Exercise material>

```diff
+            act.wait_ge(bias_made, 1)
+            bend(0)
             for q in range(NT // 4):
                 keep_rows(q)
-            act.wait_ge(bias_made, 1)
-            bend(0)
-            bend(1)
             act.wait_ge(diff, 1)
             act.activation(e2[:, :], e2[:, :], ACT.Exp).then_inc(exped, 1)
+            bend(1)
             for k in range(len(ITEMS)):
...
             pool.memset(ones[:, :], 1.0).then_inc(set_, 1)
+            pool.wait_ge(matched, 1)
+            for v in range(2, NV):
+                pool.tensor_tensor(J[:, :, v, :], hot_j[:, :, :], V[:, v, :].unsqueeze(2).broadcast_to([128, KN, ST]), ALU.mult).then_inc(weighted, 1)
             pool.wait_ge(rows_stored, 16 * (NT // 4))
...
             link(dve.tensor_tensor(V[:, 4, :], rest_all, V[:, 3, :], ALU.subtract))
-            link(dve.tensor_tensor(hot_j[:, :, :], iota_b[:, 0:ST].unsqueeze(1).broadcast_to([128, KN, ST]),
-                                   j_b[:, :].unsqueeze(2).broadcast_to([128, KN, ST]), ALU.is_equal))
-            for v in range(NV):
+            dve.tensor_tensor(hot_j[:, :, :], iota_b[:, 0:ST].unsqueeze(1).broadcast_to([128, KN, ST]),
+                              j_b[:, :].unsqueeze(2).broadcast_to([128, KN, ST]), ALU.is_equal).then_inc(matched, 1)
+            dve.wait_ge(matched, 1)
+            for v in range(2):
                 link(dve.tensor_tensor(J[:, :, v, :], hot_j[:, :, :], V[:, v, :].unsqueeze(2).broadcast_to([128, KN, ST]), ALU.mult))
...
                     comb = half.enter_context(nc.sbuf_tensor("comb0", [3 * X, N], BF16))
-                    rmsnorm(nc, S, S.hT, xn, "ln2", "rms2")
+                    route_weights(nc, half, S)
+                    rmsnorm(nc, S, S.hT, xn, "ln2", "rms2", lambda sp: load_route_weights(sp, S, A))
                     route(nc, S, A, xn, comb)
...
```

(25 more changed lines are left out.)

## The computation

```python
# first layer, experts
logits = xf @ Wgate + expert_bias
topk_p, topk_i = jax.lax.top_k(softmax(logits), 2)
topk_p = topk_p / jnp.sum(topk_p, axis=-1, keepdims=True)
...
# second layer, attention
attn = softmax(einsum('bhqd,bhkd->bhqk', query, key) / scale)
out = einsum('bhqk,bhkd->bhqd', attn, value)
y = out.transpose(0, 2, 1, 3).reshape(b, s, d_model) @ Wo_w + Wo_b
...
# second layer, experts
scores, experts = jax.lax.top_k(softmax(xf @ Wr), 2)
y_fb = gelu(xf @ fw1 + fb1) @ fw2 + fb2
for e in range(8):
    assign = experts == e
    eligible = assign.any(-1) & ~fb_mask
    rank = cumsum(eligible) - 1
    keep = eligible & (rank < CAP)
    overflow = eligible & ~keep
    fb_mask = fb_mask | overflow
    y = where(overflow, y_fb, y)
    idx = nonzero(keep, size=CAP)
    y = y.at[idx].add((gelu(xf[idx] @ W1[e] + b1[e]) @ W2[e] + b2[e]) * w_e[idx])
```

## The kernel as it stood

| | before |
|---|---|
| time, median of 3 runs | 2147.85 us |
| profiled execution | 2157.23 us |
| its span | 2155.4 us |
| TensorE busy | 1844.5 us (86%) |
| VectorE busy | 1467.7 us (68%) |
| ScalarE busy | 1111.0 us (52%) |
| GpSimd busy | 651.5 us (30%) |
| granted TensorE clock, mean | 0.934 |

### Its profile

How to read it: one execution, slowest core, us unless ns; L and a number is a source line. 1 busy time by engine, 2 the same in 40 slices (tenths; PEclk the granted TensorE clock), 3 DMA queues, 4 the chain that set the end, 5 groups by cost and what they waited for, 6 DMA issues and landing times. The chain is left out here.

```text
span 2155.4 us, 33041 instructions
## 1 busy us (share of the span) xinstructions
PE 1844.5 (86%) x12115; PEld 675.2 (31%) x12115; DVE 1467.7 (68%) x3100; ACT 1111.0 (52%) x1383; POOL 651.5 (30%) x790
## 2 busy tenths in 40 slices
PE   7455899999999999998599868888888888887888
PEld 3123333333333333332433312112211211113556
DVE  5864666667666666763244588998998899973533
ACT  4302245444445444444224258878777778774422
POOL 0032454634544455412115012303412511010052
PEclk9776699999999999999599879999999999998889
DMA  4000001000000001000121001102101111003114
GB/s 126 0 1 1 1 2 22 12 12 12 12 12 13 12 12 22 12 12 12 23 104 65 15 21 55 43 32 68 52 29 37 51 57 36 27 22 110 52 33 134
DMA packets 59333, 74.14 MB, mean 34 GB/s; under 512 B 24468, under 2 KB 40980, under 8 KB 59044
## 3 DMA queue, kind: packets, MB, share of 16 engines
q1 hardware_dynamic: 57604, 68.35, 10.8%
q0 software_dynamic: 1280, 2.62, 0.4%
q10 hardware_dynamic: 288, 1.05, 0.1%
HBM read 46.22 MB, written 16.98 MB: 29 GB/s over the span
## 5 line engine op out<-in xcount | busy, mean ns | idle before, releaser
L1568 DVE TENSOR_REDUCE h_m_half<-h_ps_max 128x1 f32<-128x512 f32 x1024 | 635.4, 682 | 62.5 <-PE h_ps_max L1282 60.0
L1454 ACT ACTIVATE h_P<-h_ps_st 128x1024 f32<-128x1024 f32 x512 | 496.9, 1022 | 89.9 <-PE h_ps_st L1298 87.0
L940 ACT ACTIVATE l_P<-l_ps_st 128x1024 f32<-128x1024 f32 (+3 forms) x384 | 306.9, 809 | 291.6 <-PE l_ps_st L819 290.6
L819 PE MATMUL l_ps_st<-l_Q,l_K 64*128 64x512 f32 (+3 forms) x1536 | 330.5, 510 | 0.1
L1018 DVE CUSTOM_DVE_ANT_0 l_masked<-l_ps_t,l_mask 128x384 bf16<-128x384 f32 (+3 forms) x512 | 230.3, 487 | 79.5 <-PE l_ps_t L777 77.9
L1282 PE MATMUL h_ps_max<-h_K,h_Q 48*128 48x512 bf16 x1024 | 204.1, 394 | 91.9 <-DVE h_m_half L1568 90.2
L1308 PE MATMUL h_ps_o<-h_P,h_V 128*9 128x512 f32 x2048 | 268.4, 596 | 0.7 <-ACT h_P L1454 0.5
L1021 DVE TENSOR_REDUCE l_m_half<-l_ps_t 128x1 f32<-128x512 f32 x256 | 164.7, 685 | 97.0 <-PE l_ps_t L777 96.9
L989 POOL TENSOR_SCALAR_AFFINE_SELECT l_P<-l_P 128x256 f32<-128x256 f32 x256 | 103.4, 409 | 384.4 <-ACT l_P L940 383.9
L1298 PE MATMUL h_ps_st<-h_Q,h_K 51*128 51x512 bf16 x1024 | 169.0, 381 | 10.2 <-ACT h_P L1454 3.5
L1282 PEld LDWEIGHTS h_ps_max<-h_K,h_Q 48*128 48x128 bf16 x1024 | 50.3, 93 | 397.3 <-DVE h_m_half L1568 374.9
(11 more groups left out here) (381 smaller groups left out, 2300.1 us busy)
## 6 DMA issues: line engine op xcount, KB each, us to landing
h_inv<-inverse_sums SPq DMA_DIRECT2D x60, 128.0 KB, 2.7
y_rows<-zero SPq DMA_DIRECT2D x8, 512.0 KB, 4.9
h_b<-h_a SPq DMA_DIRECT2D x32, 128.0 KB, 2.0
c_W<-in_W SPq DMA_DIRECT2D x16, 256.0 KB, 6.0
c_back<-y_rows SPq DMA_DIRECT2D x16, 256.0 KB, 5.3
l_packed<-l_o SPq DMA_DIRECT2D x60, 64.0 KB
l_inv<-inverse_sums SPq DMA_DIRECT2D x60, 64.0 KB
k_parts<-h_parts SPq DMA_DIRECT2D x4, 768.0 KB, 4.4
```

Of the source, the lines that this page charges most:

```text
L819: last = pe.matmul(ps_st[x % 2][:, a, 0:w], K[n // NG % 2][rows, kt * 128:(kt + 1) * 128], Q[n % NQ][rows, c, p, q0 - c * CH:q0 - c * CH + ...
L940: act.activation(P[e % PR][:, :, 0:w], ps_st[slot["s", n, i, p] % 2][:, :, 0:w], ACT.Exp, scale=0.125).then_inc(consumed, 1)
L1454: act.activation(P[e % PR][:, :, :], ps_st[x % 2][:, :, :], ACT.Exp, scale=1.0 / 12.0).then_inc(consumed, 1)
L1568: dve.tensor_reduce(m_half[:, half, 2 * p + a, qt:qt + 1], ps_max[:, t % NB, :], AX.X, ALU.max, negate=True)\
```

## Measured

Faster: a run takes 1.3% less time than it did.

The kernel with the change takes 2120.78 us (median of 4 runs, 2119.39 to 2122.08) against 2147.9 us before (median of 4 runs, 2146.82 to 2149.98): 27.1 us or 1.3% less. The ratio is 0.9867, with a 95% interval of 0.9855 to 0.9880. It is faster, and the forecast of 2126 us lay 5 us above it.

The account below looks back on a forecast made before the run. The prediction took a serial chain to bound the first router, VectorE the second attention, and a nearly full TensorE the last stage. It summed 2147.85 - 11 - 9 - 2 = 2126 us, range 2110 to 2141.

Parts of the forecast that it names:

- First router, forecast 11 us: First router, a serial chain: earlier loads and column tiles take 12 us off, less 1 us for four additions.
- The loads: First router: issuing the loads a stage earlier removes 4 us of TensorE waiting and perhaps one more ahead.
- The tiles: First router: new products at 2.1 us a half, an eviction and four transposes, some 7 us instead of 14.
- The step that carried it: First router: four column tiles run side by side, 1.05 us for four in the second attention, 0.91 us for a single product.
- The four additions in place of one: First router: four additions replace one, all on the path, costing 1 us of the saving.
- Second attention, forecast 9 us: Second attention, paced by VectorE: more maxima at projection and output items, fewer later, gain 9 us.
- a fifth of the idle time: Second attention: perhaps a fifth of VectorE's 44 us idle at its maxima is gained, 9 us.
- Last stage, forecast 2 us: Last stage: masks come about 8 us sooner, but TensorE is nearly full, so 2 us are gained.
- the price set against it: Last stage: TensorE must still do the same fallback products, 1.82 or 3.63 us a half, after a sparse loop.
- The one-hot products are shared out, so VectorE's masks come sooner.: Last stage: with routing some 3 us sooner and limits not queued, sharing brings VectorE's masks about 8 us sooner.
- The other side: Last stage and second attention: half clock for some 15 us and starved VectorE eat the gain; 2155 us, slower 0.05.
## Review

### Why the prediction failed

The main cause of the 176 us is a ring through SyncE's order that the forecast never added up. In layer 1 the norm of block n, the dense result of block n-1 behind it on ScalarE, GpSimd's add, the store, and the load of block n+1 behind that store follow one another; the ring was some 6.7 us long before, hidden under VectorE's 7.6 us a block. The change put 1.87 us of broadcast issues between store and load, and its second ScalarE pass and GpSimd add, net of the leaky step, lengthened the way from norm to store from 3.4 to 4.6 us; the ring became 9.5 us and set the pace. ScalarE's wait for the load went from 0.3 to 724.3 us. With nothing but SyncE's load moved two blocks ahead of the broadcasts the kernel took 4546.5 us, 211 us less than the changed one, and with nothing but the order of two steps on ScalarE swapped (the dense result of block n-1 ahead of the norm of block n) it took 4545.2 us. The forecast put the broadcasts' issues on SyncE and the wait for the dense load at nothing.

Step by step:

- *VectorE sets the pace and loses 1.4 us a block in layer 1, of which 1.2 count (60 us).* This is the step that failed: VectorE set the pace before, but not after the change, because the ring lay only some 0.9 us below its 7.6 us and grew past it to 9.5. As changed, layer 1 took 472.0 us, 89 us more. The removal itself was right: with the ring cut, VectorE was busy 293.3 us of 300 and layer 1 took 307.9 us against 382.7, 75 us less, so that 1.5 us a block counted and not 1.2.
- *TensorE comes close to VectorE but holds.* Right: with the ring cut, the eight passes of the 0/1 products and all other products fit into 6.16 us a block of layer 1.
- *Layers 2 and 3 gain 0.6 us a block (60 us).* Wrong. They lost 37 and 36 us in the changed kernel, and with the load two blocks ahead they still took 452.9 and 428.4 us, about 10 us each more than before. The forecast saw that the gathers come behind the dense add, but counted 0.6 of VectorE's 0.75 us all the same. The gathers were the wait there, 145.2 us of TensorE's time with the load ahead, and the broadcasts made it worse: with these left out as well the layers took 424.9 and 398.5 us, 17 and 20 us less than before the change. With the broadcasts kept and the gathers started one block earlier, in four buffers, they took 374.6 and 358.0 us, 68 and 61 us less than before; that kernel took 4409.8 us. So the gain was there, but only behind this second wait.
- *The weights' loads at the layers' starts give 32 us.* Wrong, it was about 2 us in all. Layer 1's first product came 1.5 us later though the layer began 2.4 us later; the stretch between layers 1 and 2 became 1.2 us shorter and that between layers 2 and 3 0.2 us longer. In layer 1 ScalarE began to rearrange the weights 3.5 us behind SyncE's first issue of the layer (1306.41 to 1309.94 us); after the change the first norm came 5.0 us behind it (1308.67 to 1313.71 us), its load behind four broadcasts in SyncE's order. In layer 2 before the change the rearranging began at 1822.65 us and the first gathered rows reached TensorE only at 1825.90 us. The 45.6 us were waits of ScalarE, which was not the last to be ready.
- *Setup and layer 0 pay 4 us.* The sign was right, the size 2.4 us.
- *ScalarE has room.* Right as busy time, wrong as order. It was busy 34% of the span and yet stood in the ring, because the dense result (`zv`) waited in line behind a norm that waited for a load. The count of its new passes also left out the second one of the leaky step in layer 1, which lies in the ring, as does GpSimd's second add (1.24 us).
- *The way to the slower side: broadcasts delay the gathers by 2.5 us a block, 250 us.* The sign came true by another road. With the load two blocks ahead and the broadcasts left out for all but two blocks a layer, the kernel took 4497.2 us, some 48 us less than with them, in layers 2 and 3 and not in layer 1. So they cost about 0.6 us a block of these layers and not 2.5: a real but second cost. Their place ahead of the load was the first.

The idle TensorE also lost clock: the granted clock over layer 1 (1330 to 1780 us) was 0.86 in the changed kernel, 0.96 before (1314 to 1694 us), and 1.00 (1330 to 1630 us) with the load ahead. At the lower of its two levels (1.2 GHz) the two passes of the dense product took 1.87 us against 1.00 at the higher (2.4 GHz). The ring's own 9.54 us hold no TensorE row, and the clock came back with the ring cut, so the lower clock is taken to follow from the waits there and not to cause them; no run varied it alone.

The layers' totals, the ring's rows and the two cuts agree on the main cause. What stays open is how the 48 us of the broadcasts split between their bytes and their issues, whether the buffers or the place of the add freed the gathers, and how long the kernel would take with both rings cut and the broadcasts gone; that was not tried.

Requirement>
When a line of the data above holds the string "stood", count it, and reply with the resulting number only.

Task output>
2